Acabo de tener el peor turno de mi vida y necesito desahogarme. Tengo 28 años, soy asiático, trabajo en un restaurante a tiempo parcial para pagar mis préstamos estudiantiles. Esta noche, un tipo de la generación boomer (finales de los 60) se sienta en mi mesa y de inmediato empieza a quejarse del menú y de la mesa. Me chasquea los dedos como si fuera un perro.
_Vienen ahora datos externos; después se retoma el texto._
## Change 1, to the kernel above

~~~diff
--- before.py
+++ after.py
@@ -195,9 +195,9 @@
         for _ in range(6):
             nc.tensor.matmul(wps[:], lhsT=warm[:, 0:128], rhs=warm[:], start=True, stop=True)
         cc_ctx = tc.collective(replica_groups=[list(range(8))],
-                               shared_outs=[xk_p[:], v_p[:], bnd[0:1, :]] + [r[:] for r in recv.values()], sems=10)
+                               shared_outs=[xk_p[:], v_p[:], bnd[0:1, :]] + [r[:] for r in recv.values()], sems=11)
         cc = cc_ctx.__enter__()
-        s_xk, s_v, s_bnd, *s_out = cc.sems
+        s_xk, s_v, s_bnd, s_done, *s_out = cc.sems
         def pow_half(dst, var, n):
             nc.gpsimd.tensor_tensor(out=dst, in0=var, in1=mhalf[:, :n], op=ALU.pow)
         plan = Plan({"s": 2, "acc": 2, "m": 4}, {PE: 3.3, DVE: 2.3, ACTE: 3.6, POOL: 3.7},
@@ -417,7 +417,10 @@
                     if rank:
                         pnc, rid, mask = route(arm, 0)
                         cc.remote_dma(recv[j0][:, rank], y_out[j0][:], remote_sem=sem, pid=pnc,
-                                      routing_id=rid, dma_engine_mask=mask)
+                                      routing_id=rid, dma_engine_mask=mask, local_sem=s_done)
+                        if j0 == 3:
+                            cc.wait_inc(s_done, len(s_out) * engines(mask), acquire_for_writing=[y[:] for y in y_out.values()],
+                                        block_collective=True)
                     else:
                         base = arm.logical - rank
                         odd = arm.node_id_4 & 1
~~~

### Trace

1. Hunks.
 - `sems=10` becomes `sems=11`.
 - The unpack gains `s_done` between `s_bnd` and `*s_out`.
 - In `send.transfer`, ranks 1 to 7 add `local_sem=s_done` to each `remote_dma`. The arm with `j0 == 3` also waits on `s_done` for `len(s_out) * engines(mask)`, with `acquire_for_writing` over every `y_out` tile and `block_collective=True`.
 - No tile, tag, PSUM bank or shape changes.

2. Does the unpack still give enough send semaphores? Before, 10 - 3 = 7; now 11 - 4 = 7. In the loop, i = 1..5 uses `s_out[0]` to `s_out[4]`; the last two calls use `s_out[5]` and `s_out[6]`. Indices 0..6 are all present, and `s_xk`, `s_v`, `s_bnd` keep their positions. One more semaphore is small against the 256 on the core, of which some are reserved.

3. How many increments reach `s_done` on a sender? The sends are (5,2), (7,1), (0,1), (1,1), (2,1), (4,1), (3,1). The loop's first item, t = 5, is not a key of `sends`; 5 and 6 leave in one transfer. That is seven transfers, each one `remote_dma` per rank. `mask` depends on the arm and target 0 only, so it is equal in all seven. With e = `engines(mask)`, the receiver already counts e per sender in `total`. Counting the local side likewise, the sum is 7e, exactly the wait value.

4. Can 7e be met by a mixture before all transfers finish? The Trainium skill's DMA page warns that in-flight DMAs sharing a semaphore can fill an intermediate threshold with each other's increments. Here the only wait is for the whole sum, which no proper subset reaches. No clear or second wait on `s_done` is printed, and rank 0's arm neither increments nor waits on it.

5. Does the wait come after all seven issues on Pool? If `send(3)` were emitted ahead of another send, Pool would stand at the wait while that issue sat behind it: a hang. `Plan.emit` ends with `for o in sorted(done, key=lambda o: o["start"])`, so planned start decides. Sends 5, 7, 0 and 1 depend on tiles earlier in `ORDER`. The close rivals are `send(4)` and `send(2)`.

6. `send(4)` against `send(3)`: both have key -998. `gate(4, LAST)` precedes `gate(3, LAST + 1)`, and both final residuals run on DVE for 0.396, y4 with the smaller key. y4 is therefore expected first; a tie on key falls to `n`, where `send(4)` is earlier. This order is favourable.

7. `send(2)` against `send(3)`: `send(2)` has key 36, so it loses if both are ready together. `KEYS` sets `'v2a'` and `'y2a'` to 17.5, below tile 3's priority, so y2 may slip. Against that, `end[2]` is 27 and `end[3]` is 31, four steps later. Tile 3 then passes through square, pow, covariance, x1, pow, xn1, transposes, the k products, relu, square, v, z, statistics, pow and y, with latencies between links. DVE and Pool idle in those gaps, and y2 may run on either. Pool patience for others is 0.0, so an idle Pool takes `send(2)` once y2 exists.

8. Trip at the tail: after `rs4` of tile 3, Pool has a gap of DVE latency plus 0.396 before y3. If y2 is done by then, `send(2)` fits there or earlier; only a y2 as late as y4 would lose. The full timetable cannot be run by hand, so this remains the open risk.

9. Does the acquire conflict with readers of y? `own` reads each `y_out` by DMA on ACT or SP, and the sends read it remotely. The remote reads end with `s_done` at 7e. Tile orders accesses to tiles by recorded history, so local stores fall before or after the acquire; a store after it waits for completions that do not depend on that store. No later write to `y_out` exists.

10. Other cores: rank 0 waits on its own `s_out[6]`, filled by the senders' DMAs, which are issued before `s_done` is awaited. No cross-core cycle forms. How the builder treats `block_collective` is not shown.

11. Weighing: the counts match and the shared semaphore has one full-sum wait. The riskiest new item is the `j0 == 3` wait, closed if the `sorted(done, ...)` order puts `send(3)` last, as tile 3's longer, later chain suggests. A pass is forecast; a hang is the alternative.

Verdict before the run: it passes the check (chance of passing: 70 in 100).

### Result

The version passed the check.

Pide pollo al curry, luego lo devuelve porque estaba demasiado picante???. Mientras estoy allí, educadamente pidiéndole disculpas, él se desborda: “En mis tiempos, las chicas como tú realmente sabían hacer el trabajo. ¿Qué eres, chino? Todos se parecen de todos modos.” Honestamente, no podía creer que alguien dijera eso en 2026. Nací en Londres. Tengo un título en comunicación. Pero nada de eso importa. Solo soy la joven camarera asiática que existe para ser irrespetada. Su esposa parecía mortificada y me hizo un gesto de “lo siento”. Él dejó una propina de 2,72 dólares en una cuenta de 67,18 dólares. Lloré en el baño durante dos minutos, arreglé mi maquillaje y volví a la sala porque el alquiler está por vencer y así es como se sobrevive. A todos los trabajadores de servicios que están sonriendo a través del desprecio: los veo. No somos invisibles, somos humanos.


que se jodan los boomers.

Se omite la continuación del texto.